(Your instructions)
Check each line of the records below and collect those that include the word "LDWEIGHTS".

[Dataset entries]
# # #

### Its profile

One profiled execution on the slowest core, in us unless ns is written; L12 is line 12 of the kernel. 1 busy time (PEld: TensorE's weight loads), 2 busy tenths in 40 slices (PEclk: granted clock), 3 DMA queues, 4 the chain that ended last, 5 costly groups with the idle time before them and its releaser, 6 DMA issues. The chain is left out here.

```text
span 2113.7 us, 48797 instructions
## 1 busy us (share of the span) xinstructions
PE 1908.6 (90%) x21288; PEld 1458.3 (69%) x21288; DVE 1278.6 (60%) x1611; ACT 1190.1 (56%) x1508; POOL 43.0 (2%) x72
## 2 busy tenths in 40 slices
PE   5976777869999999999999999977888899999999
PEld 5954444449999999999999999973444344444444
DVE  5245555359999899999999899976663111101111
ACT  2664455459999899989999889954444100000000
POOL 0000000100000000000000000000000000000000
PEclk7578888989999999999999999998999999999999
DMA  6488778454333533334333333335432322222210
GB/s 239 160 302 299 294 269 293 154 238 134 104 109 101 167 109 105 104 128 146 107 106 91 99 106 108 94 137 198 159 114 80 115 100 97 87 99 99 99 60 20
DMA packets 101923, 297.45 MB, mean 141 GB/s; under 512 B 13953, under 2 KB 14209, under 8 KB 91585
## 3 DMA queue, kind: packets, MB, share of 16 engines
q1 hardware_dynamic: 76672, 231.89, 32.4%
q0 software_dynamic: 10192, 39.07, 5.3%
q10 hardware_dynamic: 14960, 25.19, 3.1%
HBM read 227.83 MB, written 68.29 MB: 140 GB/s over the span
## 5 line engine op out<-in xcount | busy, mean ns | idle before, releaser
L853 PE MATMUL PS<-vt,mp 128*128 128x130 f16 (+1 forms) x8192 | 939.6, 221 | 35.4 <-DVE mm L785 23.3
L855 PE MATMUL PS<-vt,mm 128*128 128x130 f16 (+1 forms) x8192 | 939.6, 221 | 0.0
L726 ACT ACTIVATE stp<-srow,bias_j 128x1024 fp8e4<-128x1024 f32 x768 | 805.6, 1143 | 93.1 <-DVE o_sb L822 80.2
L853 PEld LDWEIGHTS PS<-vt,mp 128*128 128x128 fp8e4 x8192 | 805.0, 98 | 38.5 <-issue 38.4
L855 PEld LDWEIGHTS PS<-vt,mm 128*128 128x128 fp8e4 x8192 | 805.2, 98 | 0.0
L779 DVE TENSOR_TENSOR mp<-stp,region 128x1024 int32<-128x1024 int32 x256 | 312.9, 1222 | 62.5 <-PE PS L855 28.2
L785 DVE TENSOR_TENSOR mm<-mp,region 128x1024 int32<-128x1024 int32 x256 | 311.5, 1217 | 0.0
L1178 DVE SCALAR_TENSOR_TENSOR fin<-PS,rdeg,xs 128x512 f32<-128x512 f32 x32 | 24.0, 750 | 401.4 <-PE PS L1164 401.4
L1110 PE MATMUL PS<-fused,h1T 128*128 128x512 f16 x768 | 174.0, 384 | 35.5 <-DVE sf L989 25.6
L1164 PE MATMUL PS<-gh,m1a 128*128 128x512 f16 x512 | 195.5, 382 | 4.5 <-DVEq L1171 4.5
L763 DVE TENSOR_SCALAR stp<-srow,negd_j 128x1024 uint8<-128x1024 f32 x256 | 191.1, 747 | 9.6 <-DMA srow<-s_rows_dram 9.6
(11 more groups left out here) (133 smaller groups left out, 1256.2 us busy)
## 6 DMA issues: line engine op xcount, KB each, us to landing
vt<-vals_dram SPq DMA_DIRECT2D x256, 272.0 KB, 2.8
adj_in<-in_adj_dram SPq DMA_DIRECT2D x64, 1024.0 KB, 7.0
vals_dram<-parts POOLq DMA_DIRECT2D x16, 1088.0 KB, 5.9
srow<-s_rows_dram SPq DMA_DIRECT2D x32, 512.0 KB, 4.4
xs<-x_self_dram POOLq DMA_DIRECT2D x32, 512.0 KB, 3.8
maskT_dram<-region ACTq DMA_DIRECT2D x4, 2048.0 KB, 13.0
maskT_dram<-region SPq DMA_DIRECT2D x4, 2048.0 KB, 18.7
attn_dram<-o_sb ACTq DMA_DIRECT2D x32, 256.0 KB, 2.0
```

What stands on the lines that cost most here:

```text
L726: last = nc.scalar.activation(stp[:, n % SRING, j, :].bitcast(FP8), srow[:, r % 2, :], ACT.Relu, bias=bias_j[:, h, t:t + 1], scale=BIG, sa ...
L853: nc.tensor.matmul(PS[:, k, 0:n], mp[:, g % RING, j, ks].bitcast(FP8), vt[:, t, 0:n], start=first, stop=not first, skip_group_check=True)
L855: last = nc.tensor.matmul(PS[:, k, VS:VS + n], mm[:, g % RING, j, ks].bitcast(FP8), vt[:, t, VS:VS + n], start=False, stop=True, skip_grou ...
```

# # #

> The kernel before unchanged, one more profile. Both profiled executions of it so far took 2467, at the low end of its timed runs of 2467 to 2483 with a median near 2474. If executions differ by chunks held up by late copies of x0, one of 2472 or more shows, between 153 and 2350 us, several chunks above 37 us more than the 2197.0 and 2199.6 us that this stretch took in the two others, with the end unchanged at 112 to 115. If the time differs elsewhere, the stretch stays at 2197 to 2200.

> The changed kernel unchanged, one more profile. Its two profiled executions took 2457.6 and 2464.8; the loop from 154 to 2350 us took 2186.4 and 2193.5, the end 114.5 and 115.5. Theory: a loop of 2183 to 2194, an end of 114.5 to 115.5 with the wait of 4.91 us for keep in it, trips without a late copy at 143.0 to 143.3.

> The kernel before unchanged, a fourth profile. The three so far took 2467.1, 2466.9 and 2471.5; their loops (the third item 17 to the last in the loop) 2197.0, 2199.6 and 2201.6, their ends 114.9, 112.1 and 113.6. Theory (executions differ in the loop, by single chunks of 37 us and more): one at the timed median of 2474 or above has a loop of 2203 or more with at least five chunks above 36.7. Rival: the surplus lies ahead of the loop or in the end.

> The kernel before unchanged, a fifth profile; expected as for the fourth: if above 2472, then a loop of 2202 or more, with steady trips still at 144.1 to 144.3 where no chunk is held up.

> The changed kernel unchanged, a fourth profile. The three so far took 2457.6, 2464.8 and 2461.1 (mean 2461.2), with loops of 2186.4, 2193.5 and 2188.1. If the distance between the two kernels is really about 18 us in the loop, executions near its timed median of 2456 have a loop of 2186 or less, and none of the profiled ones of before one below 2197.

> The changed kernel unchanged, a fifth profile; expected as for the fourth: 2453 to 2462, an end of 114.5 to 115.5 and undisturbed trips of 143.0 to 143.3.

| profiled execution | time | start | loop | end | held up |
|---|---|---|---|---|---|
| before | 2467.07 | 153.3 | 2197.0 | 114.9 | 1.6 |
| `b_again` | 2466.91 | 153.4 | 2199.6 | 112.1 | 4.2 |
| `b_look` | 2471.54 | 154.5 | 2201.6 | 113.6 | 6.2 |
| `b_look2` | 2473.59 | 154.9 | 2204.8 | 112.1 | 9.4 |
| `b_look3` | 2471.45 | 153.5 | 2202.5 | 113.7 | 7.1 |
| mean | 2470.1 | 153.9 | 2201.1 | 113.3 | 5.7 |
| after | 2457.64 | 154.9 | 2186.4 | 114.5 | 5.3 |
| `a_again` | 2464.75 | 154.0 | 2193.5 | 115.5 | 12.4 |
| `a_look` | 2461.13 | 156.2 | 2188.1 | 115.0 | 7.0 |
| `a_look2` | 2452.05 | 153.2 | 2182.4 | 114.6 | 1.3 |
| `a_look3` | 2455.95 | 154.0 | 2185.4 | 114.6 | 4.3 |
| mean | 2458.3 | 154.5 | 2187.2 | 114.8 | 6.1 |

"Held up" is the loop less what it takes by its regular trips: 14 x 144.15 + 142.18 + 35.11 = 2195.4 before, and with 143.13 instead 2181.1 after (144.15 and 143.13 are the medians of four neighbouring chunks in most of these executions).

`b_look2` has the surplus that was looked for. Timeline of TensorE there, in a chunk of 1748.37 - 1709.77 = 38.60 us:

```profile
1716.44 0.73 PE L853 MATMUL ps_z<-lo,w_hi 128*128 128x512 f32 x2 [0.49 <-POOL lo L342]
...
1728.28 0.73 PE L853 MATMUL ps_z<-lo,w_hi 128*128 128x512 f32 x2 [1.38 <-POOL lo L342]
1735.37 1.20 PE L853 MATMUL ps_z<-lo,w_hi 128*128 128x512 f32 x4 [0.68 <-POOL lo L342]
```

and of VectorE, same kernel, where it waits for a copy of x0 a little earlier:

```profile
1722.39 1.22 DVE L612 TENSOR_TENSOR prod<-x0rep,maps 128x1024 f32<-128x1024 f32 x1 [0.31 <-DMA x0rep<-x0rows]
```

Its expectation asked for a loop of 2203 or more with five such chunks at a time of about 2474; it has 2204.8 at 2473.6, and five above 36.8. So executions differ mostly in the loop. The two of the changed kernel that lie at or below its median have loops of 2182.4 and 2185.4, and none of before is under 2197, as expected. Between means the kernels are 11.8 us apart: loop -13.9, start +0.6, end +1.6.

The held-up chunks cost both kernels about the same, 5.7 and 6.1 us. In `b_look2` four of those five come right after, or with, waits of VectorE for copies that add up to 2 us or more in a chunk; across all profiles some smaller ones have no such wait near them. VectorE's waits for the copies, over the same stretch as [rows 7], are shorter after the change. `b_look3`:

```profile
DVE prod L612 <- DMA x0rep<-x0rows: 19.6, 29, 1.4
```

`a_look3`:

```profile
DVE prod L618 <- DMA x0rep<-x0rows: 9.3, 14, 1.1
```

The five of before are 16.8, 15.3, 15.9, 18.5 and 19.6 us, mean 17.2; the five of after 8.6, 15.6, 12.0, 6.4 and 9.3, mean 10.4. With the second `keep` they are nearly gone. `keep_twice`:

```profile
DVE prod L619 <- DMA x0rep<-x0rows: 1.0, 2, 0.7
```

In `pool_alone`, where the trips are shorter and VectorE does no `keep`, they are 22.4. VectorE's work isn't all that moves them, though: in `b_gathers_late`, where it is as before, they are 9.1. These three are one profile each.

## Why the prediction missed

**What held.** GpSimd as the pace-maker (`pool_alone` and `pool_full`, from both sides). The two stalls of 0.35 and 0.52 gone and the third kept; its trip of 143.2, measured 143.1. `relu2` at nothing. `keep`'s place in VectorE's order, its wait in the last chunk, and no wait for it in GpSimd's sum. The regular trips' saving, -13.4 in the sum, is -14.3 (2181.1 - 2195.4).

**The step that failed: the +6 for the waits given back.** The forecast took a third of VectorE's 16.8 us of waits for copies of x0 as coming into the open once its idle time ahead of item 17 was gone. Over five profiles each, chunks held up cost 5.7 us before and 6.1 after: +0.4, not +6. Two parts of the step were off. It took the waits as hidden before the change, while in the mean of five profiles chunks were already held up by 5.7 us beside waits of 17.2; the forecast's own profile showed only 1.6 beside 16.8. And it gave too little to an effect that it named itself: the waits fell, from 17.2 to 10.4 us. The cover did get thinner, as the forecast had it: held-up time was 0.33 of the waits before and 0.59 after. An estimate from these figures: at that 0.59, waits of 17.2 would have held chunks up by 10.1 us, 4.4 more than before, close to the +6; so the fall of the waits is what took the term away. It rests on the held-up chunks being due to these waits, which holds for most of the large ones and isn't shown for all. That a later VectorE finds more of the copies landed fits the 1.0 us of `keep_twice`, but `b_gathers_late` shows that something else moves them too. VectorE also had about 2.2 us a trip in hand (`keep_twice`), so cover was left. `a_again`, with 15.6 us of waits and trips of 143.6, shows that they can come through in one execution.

# # #

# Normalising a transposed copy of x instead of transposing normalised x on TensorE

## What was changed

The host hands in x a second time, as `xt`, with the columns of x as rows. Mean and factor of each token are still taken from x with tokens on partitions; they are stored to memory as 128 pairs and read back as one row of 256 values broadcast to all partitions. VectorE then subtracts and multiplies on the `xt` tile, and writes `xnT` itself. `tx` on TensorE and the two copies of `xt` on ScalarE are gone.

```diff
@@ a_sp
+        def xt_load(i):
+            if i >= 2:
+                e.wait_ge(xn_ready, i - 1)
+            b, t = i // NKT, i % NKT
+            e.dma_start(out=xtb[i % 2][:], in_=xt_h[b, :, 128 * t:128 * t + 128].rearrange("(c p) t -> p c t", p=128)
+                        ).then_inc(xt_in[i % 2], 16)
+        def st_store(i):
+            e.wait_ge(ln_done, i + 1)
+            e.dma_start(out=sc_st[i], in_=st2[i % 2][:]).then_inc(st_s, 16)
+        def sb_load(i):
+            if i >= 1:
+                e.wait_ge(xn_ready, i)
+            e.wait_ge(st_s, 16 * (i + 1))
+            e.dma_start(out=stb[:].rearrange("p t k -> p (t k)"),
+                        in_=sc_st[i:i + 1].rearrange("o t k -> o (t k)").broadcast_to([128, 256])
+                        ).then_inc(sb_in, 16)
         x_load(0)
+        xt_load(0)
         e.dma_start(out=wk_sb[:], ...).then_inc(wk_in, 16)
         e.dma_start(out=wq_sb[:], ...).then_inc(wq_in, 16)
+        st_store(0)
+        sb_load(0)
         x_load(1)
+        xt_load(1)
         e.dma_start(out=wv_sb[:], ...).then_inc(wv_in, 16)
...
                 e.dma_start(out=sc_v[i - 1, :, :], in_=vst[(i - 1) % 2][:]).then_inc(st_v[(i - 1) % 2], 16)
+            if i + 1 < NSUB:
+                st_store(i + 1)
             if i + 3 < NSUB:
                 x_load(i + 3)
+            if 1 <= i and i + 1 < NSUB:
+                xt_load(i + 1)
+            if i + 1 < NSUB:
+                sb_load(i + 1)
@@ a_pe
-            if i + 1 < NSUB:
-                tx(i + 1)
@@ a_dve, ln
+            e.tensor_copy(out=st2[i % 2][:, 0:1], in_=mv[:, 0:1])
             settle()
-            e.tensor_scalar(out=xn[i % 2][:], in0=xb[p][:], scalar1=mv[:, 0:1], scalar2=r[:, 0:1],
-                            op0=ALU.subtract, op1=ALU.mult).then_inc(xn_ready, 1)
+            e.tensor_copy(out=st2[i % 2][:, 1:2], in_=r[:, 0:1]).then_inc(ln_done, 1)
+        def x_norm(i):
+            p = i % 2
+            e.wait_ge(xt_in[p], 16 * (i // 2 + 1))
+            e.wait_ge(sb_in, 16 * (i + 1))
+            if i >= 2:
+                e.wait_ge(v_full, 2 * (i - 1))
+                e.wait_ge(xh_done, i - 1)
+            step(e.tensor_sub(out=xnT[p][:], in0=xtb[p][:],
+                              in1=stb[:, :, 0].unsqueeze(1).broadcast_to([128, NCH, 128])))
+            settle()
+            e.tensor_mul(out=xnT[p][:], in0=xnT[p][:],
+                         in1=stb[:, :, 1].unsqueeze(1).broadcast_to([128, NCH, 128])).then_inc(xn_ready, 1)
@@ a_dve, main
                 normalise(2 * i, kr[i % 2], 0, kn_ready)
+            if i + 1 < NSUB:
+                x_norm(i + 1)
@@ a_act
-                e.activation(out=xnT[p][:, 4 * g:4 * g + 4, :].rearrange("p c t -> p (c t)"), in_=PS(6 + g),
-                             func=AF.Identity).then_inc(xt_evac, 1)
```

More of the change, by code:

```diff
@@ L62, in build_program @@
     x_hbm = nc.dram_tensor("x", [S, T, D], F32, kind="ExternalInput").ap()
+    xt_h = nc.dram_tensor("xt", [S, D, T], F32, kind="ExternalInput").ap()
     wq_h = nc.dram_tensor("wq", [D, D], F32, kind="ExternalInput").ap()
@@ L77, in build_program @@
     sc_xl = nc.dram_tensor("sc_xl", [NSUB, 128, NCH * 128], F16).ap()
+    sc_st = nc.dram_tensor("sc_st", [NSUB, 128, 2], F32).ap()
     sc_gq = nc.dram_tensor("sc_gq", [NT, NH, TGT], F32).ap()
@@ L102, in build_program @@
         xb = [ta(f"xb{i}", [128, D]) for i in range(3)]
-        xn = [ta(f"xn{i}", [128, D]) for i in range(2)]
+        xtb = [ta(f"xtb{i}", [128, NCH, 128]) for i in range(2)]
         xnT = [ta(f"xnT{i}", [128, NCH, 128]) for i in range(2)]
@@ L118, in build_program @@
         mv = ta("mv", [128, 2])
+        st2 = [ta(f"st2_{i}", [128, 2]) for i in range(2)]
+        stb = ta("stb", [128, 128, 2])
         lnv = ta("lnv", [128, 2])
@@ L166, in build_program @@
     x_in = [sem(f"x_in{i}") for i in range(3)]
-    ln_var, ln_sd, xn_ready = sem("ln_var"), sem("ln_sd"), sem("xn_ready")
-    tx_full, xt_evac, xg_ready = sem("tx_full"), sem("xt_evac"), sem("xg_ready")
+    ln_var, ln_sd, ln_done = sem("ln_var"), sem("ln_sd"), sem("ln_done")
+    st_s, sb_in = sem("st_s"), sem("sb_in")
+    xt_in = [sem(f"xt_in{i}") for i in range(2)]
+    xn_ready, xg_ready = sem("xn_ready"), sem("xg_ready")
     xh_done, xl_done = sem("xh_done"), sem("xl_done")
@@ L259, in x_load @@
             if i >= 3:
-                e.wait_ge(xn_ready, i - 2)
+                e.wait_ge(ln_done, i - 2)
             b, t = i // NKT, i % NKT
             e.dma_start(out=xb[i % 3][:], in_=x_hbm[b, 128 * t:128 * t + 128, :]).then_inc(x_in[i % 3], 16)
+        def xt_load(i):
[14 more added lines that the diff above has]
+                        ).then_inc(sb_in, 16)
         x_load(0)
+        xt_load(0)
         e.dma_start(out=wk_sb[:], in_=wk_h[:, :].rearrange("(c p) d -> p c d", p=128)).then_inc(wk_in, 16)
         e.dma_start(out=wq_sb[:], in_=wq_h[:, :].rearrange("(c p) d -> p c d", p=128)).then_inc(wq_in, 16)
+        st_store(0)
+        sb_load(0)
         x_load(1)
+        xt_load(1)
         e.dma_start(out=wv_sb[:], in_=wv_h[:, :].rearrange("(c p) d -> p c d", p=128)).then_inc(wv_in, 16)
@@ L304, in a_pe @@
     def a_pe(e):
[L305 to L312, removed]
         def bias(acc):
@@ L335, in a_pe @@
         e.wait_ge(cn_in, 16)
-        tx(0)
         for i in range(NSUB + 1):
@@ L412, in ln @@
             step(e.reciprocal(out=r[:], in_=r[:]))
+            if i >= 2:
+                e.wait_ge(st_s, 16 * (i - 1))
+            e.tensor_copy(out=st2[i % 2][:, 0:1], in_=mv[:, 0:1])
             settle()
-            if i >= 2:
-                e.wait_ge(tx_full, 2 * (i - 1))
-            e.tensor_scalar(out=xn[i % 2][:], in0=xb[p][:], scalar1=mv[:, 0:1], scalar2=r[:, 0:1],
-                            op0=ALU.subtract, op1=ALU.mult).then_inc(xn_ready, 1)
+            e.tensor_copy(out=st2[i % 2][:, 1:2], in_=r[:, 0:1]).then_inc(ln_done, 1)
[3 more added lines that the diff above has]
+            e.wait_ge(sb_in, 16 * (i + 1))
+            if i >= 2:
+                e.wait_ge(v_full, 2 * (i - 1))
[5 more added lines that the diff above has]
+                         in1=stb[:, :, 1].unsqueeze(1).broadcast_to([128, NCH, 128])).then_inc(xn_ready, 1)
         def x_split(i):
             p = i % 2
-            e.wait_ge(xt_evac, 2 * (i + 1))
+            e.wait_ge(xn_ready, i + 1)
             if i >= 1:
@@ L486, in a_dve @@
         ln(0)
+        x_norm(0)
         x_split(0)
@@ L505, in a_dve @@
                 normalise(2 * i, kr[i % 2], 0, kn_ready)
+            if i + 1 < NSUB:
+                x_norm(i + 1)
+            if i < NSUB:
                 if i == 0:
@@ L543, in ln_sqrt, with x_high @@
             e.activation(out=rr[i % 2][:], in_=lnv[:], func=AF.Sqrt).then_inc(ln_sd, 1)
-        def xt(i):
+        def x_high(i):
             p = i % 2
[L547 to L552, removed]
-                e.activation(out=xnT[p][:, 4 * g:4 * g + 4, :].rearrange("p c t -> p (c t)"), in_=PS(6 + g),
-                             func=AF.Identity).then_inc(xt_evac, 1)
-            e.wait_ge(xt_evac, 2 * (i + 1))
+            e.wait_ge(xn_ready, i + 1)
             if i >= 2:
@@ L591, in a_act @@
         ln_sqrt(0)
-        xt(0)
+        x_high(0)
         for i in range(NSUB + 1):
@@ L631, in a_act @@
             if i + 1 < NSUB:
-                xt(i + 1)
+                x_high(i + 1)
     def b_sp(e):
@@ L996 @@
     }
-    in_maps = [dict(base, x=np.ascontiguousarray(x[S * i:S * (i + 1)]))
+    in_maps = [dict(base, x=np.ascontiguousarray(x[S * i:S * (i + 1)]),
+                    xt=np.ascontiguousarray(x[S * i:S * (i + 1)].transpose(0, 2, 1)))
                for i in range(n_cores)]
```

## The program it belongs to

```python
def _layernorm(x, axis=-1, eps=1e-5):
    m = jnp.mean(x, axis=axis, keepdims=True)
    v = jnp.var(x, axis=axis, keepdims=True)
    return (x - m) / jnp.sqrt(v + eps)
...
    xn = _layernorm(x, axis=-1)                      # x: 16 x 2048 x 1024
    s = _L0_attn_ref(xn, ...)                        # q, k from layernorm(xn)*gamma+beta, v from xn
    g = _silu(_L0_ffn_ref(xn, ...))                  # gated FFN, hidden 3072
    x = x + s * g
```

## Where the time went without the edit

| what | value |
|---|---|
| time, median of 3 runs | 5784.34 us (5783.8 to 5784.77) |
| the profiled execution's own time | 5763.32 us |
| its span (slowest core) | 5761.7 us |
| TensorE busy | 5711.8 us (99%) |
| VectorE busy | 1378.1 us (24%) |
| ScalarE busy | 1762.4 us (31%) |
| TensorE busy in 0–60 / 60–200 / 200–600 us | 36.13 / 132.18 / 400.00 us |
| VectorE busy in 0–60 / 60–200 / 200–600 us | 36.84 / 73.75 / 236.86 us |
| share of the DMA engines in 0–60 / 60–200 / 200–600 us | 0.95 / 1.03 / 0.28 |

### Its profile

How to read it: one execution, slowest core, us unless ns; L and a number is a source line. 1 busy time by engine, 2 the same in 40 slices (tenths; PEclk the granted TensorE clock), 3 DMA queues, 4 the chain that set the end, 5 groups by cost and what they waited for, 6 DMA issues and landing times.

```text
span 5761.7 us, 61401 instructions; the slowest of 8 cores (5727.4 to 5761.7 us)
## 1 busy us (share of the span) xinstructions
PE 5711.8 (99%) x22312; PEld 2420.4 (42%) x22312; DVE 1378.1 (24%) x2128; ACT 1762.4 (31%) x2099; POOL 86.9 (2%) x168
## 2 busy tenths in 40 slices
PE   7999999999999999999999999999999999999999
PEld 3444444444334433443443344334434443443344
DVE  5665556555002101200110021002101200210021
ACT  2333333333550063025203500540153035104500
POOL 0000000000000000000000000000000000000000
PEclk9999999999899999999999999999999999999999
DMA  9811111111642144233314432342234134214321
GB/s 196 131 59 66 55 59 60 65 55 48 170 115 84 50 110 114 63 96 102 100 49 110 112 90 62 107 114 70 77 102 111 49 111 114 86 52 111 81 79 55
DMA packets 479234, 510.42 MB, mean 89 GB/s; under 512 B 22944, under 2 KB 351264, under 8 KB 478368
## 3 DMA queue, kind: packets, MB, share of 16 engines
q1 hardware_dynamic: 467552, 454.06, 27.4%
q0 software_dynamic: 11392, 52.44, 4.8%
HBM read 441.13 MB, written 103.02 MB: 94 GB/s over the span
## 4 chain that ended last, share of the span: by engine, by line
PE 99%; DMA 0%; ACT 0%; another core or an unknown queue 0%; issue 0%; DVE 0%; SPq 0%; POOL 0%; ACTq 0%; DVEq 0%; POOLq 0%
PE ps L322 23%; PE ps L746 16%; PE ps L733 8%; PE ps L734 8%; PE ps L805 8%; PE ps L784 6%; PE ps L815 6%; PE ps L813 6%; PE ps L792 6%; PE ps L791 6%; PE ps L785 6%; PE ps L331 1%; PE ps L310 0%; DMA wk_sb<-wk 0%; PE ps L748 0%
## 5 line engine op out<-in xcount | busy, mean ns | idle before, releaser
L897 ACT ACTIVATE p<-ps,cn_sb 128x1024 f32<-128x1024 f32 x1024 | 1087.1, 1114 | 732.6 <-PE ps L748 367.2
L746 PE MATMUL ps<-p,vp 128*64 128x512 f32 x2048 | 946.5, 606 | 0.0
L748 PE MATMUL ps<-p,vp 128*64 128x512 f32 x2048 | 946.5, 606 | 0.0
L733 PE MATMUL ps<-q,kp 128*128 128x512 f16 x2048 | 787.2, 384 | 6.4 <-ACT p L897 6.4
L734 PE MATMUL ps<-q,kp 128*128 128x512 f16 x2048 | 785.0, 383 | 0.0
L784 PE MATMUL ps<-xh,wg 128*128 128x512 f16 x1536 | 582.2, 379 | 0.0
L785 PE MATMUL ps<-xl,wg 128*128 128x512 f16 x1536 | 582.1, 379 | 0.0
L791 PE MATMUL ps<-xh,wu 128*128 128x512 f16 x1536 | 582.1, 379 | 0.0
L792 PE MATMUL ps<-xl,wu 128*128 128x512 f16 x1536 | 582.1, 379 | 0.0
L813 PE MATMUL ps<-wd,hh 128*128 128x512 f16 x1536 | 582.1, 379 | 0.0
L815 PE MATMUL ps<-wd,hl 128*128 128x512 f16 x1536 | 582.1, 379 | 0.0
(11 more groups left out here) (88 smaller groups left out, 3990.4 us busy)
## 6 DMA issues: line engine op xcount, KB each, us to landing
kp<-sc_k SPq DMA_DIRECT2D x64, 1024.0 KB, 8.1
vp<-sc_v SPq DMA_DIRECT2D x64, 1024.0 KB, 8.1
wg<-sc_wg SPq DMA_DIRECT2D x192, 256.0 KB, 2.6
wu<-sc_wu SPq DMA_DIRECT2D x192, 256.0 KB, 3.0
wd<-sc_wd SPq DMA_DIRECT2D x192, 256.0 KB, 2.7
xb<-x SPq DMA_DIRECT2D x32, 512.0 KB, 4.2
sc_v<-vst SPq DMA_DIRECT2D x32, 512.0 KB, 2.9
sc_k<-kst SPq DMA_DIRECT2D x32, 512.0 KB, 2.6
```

# # #

(Completed task)
L853 PEld LDWEIGHTS PS<-vt,mp 128*128 128x128 fp8e4 x8192 | 805.0, 98 | 38.5 <-issue 38.4
L855 PEld LDWEIGHTS PS<-vt,mm 128*128 128x128 fp8e4 x8192 | 805.2, 98 | 0.0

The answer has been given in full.